RAY WILSON
Makes Me Think Of Home
2016
Szkocki wokalista Ray Wilson to bardzo miły facet. Najbardziej znany z tego, że w latach 1996-1999 zastąpił w Genesis Phila Collinsa i wraz z Tonym Banksem i Mike’m Rutherfordem nagrał zamykający studyjną dyskografię zespołu album Calling All Stations, a potem stworzył projekt Genesis Classic i od kilku lat na koncertach przypomina utwory grupy w symfonicznej oprawie Berlin Symphony Ensemble. Dla Polaków liczy się jeszcze jeden element – w 2008 roku Wilson zakochał się w Małgorzacie Mielech i przeprowadził do Poznania, gdzie zamieszkał na stałe. Poza tęsknotą za Genesis i odcinaniem kuponów od wspomnianego epizodu muzyk nagrywa solowe płyty, a ta najnowsza nosi nostalgiczny tytuł Makes Me Think Of Home. Czyżby już tęsknił za domem? To już drugi album Wilsona w tym roku, po wydanym w maju akustycznym i bardzo intymnym Song For A Friend, który był hołdem złożonym zmarłemu w 2015 roku przyjacielowi Jamesowi Lewisowi. Tym razem jest bardziej rockowo i bliżej tego, za co artystę cenię i szanuję.
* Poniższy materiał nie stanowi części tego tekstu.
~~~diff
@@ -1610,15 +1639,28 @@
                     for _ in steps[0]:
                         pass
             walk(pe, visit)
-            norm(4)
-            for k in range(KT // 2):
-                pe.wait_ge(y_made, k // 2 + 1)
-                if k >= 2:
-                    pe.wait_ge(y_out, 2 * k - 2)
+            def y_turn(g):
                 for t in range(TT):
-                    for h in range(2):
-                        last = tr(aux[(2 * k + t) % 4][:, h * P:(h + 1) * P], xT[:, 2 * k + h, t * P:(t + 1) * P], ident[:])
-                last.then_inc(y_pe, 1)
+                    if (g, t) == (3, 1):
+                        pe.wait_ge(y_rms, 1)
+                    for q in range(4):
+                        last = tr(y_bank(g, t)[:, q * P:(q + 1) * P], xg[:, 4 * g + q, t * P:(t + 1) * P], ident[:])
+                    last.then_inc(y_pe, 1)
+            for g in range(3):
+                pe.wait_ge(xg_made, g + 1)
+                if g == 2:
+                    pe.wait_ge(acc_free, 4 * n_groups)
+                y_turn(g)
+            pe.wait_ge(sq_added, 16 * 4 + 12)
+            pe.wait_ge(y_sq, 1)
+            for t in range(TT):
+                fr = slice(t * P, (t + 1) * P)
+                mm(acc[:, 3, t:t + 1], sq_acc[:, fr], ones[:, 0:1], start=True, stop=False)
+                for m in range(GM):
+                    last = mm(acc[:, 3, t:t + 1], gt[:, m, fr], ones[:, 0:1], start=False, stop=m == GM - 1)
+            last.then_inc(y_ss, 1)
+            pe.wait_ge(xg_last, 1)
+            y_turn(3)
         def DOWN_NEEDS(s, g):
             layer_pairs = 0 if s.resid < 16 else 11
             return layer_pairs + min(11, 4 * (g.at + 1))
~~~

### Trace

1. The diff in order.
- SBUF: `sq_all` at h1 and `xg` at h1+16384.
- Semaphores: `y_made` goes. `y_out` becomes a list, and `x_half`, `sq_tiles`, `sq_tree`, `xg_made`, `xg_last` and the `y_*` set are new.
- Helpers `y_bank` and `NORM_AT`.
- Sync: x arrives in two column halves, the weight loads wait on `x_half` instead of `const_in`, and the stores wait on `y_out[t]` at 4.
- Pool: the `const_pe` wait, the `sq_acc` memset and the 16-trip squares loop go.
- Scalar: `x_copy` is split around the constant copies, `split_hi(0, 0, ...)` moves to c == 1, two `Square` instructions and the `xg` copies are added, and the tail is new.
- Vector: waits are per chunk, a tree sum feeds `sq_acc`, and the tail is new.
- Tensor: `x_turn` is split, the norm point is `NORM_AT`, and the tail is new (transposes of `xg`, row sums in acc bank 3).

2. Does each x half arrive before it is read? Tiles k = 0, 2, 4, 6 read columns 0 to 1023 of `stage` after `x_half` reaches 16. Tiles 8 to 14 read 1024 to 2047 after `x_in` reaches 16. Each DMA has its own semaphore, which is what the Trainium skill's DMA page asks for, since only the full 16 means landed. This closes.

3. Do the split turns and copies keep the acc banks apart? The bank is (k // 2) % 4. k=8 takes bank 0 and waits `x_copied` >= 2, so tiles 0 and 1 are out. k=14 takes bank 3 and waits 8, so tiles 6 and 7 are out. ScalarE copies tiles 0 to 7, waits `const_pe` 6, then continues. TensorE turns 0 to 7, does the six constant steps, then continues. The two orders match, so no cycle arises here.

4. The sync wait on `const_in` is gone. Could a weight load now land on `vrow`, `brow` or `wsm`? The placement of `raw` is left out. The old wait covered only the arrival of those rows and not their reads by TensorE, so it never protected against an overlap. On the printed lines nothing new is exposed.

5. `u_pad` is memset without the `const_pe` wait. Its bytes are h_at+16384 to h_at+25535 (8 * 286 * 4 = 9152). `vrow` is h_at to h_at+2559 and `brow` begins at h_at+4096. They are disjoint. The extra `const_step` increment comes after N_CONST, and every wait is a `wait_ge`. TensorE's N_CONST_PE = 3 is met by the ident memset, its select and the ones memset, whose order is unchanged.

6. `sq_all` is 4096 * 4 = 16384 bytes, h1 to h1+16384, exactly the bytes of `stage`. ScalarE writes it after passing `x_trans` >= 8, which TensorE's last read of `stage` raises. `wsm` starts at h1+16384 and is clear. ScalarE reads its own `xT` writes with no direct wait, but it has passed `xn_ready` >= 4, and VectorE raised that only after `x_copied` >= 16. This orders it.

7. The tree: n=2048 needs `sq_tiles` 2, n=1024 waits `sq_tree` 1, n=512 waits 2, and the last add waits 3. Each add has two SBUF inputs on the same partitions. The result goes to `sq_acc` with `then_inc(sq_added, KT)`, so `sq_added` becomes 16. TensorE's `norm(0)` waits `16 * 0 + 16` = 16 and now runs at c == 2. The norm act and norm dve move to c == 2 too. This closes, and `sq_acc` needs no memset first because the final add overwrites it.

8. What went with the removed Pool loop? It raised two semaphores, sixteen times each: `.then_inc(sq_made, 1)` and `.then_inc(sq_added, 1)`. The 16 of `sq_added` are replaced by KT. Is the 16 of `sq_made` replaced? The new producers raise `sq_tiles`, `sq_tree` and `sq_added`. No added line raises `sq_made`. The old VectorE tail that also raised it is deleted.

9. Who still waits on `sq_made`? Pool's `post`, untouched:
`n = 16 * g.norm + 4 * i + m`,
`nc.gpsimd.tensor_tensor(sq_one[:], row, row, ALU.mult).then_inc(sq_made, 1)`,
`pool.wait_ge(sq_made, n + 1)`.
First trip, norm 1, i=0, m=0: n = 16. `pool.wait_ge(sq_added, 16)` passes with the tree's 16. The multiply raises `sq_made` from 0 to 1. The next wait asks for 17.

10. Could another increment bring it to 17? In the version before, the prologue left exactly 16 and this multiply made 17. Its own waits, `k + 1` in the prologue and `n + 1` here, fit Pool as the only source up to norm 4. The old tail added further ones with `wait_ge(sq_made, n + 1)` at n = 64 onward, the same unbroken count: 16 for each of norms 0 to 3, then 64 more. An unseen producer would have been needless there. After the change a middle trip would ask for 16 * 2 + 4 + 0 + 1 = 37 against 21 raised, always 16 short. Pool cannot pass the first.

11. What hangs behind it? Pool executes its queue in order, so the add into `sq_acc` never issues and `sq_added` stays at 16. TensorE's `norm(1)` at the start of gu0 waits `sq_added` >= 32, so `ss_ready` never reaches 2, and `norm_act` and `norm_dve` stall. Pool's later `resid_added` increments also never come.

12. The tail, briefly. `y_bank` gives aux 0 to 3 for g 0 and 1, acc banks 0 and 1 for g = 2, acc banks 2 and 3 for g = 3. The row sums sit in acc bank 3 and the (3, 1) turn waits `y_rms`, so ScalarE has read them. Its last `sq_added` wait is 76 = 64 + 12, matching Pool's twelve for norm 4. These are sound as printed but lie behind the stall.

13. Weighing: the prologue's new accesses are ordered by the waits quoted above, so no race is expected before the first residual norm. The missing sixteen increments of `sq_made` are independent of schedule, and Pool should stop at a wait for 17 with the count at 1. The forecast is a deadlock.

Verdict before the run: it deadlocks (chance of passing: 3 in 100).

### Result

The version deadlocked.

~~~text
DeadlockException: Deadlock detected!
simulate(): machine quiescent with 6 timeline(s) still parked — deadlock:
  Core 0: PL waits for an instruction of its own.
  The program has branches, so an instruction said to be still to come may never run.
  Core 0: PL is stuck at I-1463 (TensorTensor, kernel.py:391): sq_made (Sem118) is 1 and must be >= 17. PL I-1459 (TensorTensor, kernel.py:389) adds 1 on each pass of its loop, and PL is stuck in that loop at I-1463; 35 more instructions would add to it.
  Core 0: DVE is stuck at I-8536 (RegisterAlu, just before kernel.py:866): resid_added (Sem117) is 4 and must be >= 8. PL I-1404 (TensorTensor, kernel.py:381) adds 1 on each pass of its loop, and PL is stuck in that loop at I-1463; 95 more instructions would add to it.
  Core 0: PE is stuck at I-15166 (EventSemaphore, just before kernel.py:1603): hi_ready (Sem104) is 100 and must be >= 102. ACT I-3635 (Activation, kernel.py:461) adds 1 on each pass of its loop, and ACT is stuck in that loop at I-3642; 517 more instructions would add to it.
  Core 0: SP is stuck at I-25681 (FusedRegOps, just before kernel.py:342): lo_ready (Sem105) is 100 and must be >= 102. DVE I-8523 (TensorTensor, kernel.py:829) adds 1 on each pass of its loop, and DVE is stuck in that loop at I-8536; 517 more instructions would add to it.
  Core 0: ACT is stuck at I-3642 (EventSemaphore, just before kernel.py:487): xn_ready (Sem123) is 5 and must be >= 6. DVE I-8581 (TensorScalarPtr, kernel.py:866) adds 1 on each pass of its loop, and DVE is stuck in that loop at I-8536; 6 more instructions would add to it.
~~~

Trudno jednoznacznie ocenić album Makes Me Think Of Home. Jest ładny, miło się go słucha – to w dużej mierze zasługa ciepłego głosu Szkota i łagodnych, wpadających w ucho kompozycji, ale po kilku identycznych, utrzymanych w jednej tonacji piosenkach robi się trochę nudnawo. Niby to w niczym nie przeszkadza, lecz właśnie wyrazistość utworów lub jej brak odróżnia płyty wielkie od tych zaledwie dobrych. Ray Wilson nagrał płytę dobrą (z jednym wielkim momentem – o czym za chwilę), utrzymaną w niemodnej może dzisiaj, bardzo klasycznej stylistyce, z wycofaną elektroniką, dominującą rolą gitary i pianina oraz licznymi partiami saksofonu czy smyczków. Za to kochaliśmy kiedyś Genesis, a Wilson ma przecież słabość do tej grupy, nic więc dziwnego, że porusza się w tych samych rejonach. Porusza się niezwykle sprawnie. Spokojne, łagodne, jesienne kompozycje sączą się jedna za drugą, zaś jego interpretacje są emocjonalne i brzmią bardzo autentycznie. Taka niekomercyjna muzyka to miła odmiana i rzadkość w obecnych czasach.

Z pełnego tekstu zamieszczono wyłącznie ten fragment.